A isenção do Adicional ao Frete para Renovação da Marinha Mercante (AFRMM) nas navegações com origem ou destino nas regiões Norte e Nordeste foi aprovada pelo Senado nesta quarta-feira (16) e agora depende apenas da sanção presidencial para se tornar lei.
A proposta, que já tinha sido aprovada na Câmara é de autoria do deputado Júnior Ferrari (PSD-PA), tem como objetivo reduzir os custos logísticos e estimular a competitividade da navegação em regiões com infraestrutura limitada e forte dependência dos rios, como a Amazônia. O texto aprovado incorpora emenda do Senado, apresentada pelo senador Eduardo Braga (MDB-AM), que estende a isenção até 8 de janeiro de 2031 — o prazo anterior previa o fim do benefício em 2027.
Benefício prorrogado
Além de ampliar o prazo da isenção, a versão final aprovada elimina a regra de redução gradual do benefício em 10% ao ano, anteriormente prevista pela Câmara. Essa cláusula já havia sido superada pela Lei 14.301/2022, que estabeleceu a isenção até 2027.

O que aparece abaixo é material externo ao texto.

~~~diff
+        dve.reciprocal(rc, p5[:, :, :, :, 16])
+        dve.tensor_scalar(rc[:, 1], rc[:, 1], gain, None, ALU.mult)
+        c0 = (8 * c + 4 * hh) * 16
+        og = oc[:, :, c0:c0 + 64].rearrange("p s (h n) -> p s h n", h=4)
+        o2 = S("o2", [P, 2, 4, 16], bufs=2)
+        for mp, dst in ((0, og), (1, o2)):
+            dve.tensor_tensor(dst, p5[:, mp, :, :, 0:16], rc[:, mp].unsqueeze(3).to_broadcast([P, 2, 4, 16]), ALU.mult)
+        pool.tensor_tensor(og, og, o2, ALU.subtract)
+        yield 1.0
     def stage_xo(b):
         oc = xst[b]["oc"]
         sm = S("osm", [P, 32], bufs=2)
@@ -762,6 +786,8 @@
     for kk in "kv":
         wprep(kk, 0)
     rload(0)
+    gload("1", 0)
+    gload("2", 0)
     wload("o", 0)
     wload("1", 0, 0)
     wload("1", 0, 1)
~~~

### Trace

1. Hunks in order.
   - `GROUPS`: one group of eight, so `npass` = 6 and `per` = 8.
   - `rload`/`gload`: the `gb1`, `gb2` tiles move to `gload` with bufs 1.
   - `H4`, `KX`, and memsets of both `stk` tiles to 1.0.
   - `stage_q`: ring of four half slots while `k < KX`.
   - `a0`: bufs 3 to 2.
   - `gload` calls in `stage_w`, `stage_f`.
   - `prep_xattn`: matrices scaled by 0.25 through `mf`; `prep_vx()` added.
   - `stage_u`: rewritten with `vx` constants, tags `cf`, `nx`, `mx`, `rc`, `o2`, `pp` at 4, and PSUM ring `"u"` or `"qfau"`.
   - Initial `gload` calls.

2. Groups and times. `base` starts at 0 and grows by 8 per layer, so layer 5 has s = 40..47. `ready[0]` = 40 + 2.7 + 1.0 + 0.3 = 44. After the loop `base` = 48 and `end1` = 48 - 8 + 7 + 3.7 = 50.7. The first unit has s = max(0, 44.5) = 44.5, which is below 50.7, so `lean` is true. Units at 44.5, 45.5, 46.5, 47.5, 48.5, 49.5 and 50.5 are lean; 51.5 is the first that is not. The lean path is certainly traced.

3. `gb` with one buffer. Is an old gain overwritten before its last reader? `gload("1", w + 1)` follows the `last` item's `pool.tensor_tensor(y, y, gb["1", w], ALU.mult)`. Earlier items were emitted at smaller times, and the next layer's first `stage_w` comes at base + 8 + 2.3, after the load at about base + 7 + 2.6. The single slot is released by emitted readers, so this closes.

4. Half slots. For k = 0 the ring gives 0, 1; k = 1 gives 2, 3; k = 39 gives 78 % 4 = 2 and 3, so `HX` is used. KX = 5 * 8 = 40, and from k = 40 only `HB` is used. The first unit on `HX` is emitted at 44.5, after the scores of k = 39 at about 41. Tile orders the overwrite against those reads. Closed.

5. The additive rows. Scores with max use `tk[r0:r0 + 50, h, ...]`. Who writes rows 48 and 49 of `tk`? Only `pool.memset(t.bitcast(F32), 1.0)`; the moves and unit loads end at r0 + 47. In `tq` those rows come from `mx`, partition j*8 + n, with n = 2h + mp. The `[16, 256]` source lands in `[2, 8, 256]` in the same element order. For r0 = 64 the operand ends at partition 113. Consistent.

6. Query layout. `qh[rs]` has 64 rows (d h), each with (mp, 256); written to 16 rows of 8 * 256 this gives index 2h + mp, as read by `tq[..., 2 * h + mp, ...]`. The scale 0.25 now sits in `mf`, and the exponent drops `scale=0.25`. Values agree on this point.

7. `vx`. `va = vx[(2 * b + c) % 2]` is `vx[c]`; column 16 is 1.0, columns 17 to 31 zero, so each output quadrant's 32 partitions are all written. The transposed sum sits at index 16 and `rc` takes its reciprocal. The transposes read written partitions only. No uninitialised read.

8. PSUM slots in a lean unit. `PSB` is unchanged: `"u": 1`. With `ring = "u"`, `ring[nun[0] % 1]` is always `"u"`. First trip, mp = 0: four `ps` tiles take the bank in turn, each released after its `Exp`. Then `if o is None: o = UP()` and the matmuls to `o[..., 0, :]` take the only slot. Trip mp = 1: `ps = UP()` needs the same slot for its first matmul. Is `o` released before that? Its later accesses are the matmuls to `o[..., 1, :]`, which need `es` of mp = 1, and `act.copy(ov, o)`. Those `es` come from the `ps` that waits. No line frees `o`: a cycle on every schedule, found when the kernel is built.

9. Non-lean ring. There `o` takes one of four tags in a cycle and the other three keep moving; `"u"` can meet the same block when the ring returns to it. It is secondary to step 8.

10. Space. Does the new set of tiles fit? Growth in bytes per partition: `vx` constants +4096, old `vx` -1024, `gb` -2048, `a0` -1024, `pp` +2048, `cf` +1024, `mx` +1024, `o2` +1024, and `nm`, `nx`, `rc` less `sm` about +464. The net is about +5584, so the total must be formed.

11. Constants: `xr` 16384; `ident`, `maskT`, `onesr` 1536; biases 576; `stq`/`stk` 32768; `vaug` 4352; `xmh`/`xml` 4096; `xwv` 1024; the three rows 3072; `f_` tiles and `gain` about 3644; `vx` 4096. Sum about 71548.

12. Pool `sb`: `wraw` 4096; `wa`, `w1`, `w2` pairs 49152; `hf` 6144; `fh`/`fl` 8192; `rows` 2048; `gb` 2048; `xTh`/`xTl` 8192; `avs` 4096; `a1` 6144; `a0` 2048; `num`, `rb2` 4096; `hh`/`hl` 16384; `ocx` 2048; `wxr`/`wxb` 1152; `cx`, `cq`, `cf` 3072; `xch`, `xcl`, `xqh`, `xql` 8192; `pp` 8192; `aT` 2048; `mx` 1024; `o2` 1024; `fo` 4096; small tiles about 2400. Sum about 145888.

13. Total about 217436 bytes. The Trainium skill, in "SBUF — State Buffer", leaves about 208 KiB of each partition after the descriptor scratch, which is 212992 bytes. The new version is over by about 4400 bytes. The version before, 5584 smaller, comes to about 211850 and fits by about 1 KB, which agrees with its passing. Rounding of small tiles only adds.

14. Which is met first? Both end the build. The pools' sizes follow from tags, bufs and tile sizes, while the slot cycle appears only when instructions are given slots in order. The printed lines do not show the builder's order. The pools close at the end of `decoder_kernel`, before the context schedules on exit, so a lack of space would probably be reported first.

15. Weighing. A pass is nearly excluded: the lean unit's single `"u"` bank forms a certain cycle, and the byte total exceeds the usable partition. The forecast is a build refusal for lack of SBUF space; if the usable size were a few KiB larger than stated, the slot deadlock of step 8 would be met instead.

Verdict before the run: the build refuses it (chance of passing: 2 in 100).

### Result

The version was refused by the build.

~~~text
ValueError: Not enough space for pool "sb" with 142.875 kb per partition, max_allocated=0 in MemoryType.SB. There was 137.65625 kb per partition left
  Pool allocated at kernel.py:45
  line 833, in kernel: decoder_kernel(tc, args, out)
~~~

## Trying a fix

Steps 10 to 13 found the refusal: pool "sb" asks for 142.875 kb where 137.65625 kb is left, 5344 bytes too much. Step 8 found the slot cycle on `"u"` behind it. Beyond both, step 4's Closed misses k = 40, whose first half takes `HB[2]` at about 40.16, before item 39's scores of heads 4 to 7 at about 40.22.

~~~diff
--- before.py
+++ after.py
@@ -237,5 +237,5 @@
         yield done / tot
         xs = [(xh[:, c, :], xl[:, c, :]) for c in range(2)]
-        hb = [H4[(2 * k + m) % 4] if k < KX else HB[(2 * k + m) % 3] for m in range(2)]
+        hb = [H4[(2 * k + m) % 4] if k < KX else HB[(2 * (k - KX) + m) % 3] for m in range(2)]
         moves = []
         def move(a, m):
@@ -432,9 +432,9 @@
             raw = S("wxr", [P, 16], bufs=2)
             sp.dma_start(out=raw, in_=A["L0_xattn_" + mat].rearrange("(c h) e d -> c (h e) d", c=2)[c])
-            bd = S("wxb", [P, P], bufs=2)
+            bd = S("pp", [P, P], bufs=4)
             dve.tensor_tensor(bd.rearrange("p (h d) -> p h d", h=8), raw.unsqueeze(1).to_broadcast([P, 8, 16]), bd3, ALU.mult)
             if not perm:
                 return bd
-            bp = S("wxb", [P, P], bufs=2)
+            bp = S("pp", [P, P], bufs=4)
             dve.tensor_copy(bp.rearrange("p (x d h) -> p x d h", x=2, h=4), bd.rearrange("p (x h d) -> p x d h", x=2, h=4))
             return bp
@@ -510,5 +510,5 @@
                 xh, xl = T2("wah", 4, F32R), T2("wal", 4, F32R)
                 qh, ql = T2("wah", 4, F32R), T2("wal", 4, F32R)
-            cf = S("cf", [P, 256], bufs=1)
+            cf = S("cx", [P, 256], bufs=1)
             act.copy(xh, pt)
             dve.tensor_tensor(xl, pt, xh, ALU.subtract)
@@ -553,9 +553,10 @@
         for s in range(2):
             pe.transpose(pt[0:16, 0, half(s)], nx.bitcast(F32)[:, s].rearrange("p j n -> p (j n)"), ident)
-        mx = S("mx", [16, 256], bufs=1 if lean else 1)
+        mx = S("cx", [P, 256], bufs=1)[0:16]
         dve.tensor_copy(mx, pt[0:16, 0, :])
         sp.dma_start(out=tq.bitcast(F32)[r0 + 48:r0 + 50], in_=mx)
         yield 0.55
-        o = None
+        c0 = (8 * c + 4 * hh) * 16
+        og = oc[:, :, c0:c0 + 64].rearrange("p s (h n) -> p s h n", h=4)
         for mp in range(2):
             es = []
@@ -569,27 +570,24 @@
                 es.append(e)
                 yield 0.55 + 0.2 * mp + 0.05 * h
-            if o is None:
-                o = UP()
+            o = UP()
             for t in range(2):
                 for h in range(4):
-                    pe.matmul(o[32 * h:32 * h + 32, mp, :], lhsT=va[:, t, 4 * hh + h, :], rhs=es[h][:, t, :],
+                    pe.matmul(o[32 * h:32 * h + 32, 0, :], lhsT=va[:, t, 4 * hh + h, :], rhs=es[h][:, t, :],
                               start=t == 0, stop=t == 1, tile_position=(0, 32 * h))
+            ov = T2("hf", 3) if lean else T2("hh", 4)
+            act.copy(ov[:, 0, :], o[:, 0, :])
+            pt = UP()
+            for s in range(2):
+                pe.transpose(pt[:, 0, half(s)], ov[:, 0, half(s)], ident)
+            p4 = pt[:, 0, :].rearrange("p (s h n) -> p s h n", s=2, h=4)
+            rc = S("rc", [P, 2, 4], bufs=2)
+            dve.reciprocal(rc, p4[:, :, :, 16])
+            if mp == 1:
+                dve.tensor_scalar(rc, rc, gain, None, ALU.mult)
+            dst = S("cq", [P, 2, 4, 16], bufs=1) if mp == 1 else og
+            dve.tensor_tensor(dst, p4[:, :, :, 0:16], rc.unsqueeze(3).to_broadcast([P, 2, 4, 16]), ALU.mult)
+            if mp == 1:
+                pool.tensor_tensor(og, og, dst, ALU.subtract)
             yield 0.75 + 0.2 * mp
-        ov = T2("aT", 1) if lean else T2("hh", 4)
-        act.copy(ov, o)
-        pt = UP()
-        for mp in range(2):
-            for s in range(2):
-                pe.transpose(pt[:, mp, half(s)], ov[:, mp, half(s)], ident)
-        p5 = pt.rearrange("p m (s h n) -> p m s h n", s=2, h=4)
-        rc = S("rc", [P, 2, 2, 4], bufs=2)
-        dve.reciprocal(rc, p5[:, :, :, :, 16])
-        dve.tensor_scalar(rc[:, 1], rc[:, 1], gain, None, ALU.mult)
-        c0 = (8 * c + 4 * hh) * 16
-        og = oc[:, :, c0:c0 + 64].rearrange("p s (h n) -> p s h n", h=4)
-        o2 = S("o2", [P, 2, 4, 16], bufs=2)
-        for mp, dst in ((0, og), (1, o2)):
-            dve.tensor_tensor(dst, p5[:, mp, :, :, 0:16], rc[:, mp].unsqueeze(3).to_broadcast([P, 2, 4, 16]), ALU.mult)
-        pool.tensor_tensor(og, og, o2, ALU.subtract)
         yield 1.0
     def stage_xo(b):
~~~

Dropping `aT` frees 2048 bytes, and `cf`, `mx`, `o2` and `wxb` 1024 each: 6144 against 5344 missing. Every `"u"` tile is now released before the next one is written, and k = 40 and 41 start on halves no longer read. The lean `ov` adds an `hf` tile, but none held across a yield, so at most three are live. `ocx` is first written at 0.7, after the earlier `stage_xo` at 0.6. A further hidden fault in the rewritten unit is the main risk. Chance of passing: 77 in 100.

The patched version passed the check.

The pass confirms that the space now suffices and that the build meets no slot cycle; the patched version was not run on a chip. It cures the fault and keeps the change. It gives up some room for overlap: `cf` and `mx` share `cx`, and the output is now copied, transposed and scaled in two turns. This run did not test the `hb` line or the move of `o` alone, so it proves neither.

O senador Eduardo Braga, que relatou a proposta na Comissão de Assuntos Econômicos (CAE) do Senado, destacou que a medida é essencial diante das fortes estiagens na Amazônia e dos impactos econômicos causados pela pandemia, especialmente nas regiões Norte e Nordeste.
Entenda o AFRMM
O AFRMM, criado em 1958, é um adicional cobrado sobre o valor do frete no transporte de mercadorias em portos brasileiros. A arrecadação vai para o Fundo da Marinha Mercante (FMM), que financia projetos de expansão e modernização da frota marítima nacional.
Com a aprovação, o texto do PL 1.765/2019 aguarda agora sanção do presidente Lula. Se sancionada, a medida terá vigência imediata e trará alívio para setores produtivos e melhor logística para regiões mais isoladas do país.